▶ [What you will do] Every line below that holds the string "steps" must be copied.

▶ [Task input]
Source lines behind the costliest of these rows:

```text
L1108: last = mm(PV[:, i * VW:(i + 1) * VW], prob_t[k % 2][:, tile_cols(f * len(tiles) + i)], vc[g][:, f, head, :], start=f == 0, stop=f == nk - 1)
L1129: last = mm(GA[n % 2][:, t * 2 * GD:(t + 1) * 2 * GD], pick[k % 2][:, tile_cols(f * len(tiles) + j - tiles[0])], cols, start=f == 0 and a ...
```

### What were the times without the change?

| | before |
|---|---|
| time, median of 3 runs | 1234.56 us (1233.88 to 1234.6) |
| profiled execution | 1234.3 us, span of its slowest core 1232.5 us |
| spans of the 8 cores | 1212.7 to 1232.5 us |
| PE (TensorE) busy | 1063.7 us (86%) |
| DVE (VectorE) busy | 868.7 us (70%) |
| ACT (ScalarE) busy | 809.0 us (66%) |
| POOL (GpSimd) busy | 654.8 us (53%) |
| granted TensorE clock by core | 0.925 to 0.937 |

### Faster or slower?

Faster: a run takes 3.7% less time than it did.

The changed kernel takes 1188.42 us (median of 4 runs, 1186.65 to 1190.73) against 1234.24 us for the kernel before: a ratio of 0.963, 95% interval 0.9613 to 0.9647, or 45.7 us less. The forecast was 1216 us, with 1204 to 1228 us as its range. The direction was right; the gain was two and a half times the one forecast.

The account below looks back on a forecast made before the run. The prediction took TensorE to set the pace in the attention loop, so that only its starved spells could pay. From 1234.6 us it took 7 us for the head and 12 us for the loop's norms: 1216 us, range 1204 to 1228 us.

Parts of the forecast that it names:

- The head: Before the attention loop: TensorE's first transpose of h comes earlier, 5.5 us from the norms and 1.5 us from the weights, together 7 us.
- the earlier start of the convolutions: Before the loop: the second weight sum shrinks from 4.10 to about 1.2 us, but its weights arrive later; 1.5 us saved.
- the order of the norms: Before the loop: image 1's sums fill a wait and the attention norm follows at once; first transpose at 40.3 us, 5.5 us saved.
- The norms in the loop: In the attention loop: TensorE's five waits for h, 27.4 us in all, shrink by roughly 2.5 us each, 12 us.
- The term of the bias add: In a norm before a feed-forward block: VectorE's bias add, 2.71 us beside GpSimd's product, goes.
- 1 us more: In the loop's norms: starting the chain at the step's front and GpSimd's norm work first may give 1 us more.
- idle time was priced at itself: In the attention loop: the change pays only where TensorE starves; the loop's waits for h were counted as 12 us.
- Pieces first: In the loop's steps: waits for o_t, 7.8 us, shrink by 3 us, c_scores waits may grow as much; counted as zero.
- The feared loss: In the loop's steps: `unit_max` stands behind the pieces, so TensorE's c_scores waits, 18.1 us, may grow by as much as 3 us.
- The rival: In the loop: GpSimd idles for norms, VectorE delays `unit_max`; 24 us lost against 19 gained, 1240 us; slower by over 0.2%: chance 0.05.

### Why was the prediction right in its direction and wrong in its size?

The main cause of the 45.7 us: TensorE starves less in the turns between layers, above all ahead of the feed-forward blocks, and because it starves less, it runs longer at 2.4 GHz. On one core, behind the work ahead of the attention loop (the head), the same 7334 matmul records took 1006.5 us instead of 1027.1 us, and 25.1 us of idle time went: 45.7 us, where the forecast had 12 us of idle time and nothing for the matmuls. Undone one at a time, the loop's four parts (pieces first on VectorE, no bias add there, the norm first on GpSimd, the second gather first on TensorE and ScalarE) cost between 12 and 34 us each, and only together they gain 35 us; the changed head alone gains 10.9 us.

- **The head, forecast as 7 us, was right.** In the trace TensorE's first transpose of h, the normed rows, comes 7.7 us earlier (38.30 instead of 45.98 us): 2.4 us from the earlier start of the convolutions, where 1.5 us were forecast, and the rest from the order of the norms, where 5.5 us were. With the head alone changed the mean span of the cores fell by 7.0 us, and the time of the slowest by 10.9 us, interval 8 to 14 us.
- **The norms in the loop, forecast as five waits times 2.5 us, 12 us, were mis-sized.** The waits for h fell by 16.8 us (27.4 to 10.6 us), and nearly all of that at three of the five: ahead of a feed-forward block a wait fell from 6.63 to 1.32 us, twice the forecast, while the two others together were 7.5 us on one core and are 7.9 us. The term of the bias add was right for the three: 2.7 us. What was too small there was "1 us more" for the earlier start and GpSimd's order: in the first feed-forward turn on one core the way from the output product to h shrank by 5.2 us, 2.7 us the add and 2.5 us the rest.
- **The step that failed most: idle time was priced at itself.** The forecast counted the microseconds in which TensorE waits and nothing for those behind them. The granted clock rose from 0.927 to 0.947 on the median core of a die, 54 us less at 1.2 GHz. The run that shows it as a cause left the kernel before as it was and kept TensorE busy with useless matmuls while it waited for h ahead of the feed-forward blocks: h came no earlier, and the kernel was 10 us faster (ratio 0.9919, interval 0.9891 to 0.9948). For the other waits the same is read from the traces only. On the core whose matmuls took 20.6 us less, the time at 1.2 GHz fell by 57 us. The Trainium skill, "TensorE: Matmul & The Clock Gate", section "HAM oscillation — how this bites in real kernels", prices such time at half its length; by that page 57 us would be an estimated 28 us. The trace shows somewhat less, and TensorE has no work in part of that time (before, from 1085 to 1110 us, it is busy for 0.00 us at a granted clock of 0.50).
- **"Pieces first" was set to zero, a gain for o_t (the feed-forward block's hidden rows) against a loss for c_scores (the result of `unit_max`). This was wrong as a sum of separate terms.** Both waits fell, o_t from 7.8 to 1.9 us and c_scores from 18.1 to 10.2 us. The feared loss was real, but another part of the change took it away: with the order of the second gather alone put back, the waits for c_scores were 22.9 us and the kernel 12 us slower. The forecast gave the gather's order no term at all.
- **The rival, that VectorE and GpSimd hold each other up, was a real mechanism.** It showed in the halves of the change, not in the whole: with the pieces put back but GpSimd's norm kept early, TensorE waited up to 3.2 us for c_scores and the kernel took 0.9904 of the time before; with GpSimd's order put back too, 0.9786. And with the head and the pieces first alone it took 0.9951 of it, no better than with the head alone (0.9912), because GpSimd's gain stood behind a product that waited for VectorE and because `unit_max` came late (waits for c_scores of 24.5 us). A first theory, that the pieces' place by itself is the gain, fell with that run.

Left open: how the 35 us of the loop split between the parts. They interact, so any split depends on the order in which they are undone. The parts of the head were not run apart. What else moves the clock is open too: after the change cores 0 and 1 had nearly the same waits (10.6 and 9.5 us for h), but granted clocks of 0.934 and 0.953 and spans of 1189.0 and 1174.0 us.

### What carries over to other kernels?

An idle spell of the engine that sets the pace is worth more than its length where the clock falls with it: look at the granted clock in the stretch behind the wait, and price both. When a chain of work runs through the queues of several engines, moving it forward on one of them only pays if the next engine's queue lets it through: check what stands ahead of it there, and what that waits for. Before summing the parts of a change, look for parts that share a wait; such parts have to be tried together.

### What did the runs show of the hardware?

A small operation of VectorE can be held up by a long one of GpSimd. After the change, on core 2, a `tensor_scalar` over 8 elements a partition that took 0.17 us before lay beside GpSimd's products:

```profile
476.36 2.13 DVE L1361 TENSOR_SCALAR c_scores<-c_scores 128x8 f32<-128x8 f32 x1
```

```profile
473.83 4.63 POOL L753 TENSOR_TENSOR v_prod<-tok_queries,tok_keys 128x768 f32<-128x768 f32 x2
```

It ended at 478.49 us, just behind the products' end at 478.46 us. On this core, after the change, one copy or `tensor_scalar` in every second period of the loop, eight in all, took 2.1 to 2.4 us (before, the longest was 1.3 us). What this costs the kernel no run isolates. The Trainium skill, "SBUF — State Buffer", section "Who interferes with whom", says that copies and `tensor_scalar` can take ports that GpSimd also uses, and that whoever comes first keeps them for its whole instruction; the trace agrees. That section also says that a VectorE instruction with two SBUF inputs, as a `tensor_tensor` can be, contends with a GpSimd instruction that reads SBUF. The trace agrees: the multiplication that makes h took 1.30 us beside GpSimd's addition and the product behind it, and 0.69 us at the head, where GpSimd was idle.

▶ [Task answer]
- Pieces first: In the loop's steps: waits for o_t, 7.8 us, shrink by 3 us, c_scores waits may grow as much; counted as zero.
- The feared loss: In the loop's steps: `unit_max` stands behind the pieces, so TensorE's c_scores waits, 18.1 us, may grow by as much as 3 us.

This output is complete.